2008 Annual Report
1a.Objectives (from AD-416)
This project plan uses a multi-disciplinary approach to develop and evaluate solutions for major challenges that delay expansion of controlled intensive aquaculture systems (CIAS). The objectives of this plan are:.
1)To develop and evaluate solutions that improve efficiencies of scale and reduce water quality constraints for sustainable production in controlled intensive aquaculture systems. Research includes overcoming obstacles associated with managing hydraulics and harvests within large (600 m3) tanks, and control of noise, dissolved organic compounds, micro-organisms, and dissolved carbon dioxide. .

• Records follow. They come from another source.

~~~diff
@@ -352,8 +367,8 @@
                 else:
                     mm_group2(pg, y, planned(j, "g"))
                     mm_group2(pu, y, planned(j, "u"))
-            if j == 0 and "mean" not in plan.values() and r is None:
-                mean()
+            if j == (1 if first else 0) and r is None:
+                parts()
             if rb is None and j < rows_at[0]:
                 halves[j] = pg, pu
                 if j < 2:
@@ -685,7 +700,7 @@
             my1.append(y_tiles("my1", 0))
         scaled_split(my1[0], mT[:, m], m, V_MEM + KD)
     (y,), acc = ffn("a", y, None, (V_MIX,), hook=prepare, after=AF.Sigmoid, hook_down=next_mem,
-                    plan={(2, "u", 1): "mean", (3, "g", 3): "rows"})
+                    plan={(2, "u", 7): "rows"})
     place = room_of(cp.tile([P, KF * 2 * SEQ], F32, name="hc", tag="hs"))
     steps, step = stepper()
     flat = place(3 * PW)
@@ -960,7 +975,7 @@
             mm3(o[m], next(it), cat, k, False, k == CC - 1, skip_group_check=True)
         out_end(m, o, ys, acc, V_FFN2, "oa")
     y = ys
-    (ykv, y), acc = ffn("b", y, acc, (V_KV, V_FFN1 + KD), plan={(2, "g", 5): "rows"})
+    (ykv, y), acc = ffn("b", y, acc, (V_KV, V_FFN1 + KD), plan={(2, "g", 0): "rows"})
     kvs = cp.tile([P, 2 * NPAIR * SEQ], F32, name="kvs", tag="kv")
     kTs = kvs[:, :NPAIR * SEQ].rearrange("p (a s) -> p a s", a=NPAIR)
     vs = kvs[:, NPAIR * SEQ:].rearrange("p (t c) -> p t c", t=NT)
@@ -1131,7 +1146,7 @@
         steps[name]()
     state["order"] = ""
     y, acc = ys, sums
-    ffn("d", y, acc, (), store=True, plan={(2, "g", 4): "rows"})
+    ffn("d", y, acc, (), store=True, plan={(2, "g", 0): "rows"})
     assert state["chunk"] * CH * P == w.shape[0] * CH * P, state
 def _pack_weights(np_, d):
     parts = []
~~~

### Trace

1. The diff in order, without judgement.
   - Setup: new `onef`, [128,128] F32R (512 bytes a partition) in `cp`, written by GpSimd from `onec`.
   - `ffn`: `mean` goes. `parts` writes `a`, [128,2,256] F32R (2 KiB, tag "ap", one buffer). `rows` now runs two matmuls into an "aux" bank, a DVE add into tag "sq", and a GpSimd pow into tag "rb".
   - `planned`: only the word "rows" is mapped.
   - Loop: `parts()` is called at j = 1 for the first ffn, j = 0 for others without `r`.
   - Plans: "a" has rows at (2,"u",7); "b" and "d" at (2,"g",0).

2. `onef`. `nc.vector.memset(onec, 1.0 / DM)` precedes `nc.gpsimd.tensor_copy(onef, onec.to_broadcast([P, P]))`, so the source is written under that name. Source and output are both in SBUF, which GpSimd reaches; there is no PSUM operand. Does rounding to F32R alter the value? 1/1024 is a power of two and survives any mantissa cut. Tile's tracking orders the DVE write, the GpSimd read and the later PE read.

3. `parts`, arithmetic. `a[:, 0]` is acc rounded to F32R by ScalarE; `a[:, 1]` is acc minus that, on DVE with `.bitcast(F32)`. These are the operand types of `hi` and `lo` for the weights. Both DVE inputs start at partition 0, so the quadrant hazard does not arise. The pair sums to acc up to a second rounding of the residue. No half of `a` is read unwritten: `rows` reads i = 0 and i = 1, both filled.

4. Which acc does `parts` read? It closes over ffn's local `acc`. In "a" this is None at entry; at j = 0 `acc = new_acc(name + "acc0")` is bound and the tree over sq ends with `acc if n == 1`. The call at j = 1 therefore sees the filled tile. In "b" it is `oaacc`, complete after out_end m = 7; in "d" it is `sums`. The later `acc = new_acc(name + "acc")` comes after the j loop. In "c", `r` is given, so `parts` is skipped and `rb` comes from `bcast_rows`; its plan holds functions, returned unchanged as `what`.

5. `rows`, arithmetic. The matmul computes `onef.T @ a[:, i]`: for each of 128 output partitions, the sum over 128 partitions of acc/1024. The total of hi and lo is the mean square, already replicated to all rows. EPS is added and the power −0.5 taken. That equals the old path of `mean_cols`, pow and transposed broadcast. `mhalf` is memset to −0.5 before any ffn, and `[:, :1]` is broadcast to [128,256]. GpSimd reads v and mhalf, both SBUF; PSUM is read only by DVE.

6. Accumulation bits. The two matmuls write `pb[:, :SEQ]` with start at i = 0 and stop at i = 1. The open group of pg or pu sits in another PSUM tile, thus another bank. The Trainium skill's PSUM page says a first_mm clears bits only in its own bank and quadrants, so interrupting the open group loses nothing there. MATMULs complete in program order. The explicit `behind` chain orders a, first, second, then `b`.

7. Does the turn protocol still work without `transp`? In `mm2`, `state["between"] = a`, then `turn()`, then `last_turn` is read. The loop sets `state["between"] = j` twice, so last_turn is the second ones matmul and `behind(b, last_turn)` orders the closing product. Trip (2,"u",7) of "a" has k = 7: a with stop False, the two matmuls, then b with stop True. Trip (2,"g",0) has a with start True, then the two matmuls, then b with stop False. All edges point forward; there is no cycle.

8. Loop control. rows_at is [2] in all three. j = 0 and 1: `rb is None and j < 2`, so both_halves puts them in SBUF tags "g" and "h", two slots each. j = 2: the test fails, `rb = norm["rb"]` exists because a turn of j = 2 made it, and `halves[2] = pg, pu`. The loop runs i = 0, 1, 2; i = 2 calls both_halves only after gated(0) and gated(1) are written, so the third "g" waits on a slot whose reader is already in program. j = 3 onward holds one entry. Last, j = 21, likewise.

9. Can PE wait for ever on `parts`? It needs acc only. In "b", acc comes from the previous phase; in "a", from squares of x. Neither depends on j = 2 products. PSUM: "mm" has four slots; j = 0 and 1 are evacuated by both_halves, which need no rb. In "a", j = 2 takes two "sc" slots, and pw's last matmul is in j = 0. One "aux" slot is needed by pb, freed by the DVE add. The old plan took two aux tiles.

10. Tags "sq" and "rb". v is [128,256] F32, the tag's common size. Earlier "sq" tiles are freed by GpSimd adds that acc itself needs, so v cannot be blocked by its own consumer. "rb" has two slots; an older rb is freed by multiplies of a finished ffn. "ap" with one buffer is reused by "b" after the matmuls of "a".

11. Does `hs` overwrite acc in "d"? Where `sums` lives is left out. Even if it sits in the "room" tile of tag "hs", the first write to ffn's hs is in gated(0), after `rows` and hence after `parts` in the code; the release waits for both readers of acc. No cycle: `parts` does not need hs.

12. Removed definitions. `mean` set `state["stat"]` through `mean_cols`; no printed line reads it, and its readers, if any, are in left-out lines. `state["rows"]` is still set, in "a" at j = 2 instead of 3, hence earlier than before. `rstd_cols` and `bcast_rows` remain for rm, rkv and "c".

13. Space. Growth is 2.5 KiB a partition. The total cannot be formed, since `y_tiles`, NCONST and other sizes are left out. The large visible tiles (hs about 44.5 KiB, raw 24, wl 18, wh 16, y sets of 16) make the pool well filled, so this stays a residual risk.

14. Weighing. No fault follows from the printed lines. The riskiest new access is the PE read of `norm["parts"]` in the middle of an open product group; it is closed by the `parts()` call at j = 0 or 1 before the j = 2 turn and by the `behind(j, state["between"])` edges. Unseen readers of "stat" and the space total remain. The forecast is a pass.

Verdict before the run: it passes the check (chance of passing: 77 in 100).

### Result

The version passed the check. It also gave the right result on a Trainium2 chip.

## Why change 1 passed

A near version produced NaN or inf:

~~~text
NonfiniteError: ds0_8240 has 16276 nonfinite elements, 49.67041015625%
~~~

2)To develop and evaluate sustainable waste management technologies that result in environmentally compatible controlled intensive aquaculture systems. This objective includes work on treatment processes for solids and nutrient removal from aquaculture effluents and mitigation of the impact of feed on water quality. .
3) Field test selected rainbow trout germplasm resources for performance in intensive recirculating aquaculture system.
1b.Approach (from AD-416)
To investigate approaches for enhancing economies of scale and to reduce water quality and other environmental constraints, the minimum bottom-center drain surface loading rate and the water inlet structure design required to produce rapid solids flushing and safe fish swimming speeds will be identified using a 600 m3 experimental tank. Studies will be conducted to determine if noise levels in the water produced by water pumping and treatment equipment affect hearing in fish and result in reduced growth. In addition, fish health will be assessed in conjunction with controlled ozone and UV treatment to determine treatment levels required to reduce bacterial load and organic carbon load; further, the utilization of bacteriophage to specifically mitigate pathogenic bacterial load in CIAS will be tested. Water quality control using new technology that facilitates carbon dioxide removal and enhances oxygen absorption will be tested and operating parameters defined. More sustainable waste management technologies for CIAS will be developed by testing several new and promising approaches to the capture and concentration of solid wastes and to their stabilization and denitrification. Further, new diets utilizing plant proteins as a substitute for fish meal proteins will be evaluated to determine if there is a differential impact on water quality of the wastes produced from feeding these diets in CIAS. Growth and survival data on selected rainbow trout germplasm cohorts or families provided by NCCCWA will be collected. Linkage with specific research objectives at the NCCCWA will be maintained.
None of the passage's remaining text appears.